### TASK DETAILS
Pull each line holding "masks" out of the entries below.

[Records from a dataset]
Start of Block
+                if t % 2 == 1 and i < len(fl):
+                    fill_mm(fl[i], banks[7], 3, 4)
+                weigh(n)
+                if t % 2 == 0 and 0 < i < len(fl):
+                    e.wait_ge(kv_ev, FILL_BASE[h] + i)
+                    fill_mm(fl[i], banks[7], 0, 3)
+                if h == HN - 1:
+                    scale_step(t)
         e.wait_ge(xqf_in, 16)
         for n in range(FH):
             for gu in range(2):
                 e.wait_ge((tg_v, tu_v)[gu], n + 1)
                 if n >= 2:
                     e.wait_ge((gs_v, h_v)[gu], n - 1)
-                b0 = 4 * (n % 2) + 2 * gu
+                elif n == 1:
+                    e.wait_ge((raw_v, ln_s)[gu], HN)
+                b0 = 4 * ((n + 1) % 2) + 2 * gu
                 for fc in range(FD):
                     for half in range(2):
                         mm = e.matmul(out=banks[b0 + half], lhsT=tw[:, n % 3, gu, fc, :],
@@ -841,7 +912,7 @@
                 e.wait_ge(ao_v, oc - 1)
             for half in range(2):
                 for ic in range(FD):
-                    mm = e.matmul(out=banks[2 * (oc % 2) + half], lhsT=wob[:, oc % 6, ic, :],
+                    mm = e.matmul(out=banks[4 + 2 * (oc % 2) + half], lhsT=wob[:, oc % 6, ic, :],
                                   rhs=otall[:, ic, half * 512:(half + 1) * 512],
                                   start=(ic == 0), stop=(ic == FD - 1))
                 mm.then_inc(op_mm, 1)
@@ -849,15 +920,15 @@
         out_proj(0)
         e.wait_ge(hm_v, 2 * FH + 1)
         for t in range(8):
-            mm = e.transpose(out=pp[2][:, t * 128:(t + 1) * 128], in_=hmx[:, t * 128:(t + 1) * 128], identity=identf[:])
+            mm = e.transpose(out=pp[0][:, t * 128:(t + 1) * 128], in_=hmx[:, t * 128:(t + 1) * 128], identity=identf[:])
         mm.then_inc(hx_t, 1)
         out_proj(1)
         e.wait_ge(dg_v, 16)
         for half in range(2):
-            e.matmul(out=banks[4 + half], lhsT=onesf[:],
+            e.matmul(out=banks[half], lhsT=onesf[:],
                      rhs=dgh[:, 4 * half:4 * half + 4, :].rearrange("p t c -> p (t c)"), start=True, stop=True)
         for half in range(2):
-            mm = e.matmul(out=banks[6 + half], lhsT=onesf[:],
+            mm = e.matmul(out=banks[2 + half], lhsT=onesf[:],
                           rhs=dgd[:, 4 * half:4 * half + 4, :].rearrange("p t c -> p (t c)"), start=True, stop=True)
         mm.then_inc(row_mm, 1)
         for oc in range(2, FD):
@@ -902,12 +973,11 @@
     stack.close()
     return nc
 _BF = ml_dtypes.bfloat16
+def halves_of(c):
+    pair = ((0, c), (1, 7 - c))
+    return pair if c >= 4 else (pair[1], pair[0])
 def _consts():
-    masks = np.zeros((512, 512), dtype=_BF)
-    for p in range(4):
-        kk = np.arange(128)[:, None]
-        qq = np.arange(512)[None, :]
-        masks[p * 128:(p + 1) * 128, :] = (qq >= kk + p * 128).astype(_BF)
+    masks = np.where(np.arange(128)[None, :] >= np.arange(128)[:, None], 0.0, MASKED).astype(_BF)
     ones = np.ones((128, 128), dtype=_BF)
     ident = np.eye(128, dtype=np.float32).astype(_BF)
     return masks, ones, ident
End of Block
### RESPONSE AREA
-    masks = np.zeros((512, 512), dtype=_BF)
-        masks[p * 128:(p + 1) * 128, :] = (qq >= kk + p * 128).astype(_BF)
+    masks = np.where(np.arange(128)[None, :] >= np.arange(128)[:, None], 0.0, MASKED).astype(_BF)
     return masks, ones, ident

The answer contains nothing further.